Теперь Елизавета все более завоевывала уважение мудрых политиков. Такие мужчины, как Уильям Сесил, канцлер Николас Бэкон и герцог Саксонский считали ее проницательным политиком. В начале правления ее положение было нелегким и незавидным. И как могла она чувствовать себя уверенной и в безопасности, когда постоянно слухи о незаконности ее правления ползли по Европе? Никогда еще не бывало правителя в более шатком положении, чем Елизавета в то время. Теперь ей было тридцать три года, и она смогла найти место в сердцах людей, которое прежде принадлежало ее отцу: несмотря на все его злодеяния, ему всегда народ отдавал свою любовь. Он мог позволить себе рисковать состоянием всего королевства, участвуя в авантюрах, мог жениться на шестерых женах — и умертвить двоих, но для народа он всегда был героем и Королем, и не бывало попыток свергнуть его. Елизавета была истинной дочерью своего отца — и по внешности, и по манерам. Ее голос напоминал его голос, она ругалась, как, бывало, он, и везде, куда бы она ни направлялась, звучало: «Вот дочь великого Генриха», и она знала, что это — одно из ее неоспоримых преимуществ. Никто не мог отрицать, что она — его дочь и что когда-то он принимал ее как свою законную дочь.

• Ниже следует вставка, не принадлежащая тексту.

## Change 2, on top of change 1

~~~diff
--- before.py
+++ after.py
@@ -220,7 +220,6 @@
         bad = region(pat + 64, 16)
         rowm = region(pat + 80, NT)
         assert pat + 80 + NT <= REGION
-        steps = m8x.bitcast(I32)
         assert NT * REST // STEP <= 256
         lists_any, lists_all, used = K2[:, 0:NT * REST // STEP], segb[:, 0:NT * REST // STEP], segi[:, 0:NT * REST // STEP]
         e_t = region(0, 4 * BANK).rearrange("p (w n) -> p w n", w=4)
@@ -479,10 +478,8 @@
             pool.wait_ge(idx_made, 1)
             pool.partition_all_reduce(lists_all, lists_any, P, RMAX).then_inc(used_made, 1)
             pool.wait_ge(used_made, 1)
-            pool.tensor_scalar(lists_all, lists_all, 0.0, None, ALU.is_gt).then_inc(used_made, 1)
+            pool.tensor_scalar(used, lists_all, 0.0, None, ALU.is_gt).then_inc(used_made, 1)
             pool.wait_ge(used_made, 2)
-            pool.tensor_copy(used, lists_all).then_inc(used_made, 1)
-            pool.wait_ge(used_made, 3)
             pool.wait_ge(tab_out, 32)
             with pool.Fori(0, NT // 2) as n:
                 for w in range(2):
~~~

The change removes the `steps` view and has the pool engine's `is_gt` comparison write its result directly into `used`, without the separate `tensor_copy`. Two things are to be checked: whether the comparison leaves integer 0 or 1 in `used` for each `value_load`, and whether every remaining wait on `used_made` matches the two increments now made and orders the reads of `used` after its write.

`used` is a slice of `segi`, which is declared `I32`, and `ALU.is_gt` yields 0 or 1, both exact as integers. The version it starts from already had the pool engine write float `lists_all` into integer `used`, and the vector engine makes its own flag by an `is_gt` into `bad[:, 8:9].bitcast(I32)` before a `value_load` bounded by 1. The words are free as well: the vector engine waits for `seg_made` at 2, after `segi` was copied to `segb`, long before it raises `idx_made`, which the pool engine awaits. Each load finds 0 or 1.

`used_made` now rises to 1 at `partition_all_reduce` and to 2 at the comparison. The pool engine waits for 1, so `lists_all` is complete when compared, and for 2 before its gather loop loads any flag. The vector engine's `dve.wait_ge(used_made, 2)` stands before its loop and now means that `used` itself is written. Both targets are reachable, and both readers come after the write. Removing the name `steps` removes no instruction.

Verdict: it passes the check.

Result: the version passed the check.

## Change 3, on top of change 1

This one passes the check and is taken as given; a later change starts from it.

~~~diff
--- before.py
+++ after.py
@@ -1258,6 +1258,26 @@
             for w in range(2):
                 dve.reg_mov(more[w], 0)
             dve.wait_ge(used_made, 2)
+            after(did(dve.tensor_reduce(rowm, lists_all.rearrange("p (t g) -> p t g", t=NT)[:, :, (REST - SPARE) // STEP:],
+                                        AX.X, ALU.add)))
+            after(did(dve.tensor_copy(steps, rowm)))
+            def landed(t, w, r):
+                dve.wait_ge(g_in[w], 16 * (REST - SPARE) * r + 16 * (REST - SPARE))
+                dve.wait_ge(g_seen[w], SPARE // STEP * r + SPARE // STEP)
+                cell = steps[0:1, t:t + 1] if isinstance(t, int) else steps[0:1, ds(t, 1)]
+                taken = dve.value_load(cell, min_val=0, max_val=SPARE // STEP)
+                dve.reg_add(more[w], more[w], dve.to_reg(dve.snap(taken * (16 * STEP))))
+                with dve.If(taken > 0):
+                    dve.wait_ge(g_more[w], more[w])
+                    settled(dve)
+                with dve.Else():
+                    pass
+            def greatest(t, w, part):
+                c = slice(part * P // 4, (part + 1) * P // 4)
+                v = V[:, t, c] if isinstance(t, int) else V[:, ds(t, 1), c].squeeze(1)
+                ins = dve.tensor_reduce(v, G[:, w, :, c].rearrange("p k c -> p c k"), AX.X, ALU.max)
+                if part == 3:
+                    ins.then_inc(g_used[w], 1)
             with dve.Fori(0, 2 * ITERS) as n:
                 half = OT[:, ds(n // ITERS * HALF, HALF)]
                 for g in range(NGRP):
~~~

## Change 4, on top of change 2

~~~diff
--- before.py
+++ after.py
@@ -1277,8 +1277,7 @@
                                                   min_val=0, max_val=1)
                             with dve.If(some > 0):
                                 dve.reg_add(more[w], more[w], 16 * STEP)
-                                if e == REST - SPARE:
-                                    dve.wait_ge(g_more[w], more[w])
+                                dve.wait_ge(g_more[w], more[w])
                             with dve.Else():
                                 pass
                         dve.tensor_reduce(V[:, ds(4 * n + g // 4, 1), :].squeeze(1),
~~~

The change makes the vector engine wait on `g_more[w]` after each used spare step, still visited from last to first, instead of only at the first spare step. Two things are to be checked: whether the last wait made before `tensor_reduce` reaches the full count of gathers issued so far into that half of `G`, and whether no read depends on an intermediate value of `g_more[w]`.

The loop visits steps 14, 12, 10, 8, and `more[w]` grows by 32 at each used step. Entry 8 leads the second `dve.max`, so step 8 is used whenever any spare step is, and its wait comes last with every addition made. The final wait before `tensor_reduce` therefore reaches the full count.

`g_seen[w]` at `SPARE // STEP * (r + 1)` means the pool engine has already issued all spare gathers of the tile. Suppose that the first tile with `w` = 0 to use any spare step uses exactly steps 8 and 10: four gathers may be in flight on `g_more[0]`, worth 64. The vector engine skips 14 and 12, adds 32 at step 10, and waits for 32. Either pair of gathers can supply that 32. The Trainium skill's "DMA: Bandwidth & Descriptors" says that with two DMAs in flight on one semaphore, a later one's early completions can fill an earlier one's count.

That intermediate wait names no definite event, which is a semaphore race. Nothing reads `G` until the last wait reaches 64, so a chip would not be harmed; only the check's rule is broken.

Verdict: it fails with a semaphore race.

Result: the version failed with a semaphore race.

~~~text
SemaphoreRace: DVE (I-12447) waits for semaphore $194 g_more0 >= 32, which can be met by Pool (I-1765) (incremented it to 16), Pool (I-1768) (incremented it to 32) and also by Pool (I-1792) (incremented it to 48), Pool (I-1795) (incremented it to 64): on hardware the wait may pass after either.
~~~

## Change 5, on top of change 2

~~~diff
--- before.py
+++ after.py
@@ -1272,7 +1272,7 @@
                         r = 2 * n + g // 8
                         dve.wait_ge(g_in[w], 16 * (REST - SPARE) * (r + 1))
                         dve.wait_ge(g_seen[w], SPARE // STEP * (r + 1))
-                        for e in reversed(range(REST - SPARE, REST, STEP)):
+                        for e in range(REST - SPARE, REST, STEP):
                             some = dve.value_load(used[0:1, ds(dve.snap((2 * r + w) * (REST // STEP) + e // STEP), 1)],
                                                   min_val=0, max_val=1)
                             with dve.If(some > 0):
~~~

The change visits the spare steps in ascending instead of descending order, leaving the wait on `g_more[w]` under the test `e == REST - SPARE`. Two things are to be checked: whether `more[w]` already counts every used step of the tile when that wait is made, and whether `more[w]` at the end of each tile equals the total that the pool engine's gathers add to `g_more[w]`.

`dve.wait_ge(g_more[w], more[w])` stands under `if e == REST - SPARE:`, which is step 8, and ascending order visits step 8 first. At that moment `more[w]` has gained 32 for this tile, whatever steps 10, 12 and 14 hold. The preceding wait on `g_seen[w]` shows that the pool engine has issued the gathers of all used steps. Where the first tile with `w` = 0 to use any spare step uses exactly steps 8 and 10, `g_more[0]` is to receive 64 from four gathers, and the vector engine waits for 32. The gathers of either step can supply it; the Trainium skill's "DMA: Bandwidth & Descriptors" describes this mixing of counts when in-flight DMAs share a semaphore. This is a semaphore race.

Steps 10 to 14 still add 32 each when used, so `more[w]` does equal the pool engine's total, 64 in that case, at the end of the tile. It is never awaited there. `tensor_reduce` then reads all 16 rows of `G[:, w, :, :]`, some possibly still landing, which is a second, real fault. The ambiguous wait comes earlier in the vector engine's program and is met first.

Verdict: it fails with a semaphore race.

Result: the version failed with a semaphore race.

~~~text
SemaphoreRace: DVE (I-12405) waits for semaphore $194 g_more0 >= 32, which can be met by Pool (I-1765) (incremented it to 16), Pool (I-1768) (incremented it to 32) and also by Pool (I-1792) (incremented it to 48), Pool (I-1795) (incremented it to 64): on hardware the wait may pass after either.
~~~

Однако ей приходилось быть осторожной. Мария, королева Шотландии, была претенденткой на трон. Поэтому что могло быть лучше для Елизаветы, чем замужество Марии за слабым, беспутным юношей, который мог привести Шотландию к потере могущества и разорению и, тем самым, навлечь на Марию гнев ее возможных сторонников. Сестры леди Джейн Грей, Кэтрин и Мэри, обе были в Тауэре, наказанные заточением за то, что вышли замуж без высочайшего соизволения. Таким образом, Елизавета разделывалась с теми, кто мог иметь больше прав на трон, чем она: вскоре они все были под замком.

Пришла новость, что королева Шотландии беременная. Это было нежелательно для Елизаветы: если Мария родит наследника, то люди начнут сравнивать ее с Елизаветой в невыгодном свете для последней. Елизавета была подавлена до того самого момента, когда пришли новости о злосчастном ужине в Холируд Хаус, в Эдинбурге, во время которого секретарь-итальянец Марии, Риччио, был убит на глазах беременной королевы. Когда поползли слухи о том, что Риччио был любовником Марии, Елизавета сделала вид, что шокирована и негодует, однако новости ей доставили удовольствие. Но тоска королевы не прошла. О, она была сущей загадкой — наша Королева!

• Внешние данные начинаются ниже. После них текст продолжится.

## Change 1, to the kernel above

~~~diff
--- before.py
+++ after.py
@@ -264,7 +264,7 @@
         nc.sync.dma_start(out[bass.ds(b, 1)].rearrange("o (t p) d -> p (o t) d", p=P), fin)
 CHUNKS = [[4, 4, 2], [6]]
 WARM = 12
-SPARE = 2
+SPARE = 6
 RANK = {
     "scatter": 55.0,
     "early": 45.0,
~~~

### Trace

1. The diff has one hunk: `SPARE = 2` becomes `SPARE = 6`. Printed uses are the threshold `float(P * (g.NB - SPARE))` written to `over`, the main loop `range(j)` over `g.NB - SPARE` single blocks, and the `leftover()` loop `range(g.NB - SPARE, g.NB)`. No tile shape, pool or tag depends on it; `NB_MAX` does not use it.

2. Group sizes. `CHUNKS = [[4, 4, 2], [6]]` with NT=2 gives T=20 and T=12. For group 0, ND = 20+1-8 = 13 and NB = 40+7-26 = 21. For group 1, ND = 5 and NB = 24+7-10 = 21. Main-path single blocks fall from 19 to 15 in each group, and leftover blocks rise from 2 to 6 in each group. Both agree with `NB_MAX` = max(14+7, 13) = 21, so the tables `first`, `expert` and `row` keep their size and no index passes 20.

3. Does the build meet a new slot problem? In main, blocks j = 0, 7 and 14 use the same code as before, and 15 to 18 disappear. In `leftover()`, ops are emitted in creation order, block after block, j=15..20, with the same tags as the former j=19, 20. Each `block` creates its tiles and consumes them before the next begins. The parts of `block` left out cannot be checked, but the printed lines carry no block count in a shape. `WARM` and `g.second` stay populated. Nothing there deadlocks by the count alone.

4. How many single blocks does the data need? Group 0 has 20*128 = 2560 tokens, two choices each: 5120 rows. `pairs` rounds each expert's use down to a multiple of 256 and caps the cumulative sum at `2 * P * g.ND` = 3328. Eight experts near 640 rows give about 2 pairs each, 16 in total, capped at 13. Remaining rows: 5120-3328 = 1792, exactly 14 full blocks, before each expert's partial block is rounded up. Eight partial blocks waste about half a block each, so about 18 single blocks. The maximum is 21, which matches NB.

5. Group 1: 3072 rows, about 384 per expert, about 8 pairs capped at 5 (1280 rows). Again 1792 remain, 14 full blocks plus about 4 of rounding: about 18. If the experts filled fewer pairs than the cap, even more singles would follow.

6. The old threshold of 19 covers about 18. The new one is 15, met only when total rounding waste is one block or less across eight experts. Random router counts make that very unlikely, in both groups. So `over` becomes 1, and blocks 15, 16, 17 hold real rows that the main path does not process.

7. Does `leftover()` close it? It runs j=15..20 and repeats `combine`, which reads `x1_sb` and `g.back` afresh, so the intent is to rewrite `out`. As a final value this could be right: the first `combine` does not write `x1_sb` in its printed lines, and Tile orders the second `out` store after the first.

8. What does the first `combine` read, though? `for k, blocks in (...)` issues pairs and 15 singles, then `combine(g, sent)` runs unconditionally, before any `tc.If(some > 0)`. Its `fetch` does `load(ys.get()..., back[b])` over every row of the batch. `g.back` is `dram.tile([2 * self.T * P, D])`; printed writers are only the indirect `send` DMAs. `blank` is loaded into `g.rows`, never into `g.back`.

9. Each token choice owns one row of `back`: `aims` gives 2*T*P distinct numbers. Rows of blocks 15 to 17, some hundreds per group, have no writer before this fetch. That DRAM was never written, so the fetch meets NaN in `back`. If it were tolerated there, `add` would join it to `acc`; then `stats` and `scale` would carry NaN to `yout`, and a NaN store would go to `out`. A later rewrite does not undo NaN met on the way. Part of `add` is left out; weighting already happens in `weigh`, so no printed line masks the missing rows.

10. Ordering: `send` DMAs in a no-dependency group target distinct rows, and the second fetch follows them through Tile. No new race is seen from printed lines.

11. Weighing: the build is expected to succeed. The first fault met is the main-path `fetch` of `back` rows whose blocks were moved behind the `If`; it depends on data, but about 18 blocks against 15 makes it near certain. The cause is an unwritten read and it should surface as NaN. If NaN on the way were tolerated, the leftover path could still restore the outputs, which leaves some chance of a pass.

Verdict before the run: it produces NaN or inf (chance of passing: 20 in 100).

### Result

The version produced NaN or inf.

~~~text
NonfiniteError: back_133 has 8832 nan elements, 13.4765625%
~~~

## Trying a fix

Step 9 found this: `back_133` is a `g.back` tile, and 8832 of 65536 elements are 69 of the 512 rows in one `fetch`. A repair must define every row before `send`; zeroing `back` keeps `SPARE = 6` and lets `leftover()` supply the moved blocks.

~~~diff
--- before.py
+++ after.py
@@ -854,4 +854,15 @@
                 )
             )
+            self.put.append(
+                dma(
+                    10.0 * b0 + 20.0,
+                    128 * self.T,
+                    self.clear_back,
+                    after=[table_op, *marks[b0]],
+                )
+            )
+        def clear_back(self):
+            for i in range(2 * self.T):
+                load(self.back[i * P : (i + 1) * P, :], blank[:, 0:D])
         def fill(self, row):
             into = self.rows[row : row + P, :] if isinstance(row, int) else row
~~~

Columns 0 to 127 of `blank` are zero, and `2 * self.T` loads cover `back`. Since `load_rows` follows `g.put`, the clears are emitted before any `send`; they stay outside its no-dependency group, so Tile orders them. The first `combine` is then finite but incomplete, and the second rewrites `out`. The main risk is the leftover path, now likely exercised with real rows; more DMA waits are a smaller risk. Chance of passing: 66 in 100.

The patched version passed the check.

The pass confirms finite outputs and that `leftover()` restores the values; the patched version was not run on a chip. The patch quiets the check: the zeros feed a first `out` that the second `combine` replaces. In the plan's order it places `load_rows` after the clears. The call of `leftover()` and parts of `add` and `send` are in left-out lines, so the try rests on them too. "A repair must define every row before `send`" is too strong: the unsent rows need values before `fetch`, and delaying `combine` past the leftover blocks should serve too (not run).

Как-то двор приехал в Гринвич — любимый дворец королевы, потому что она родилась там — с просторными залами, богато украшенными гобеленами, которые королева очень любила демонстрировать. В особенности любила она показывать новичкам при дворе зал, где она появилась на свет. Она стояла тогда посреди зала со странным взглядом, и я думала о том, представляет ли она себе свою мать, лежащую изможденной после родов, с разметавшимися по подушке прекрасными черными волосами. Думала ли она о том моменте, когда ее матери сказали, что родилась девочка, и это стало причиной агонии Анны Болейн, потому что рождение наследника, мальчика, изменило бы ее страшное будущее. Иногда в такие моменты на лице Елизаветы появлялось хищное, жесткое выражение, как будто она клялась самой себе доказать, что она станет лучшим правителем, чем стал бы любой мальчик.

Итак, мы были в Гринвиче. Она — в одном из своих великолепных нарядов, которыми был полон ее гардероб, платье из белого и пунцового атласа, расшитом жемчугами величиной с птичье яйцо, на оборках сверкали, как капли росы, крошечные бриллианты.

Она танцевала в тот день с Томасом Хинеджем, очень красивым мужчиной, которому в последнее время она оказывала большое внимание. В зал вошел Уильям Сесил. Было что-то в выражении его лица и глаз, показывающее, что у него есть важные новости, и королева сделала ему знак подойти. Он прошептал ей новости на ухо, и она побледнела. Я была возле нее. я танцевала тогда с Кристофером Хэттоном, одним из лучших танцоров при дворе.

— Ваше Величество плохо себя чувствуют? — прошептала я ей.

Еще несколько фрейлин собралось вокруг нее, и она скорбно посмотрела на нас, проговорив:

— Королева Шотландии разрешилась прекрасным сыном, а я по-прежнему — бесплодное дерево.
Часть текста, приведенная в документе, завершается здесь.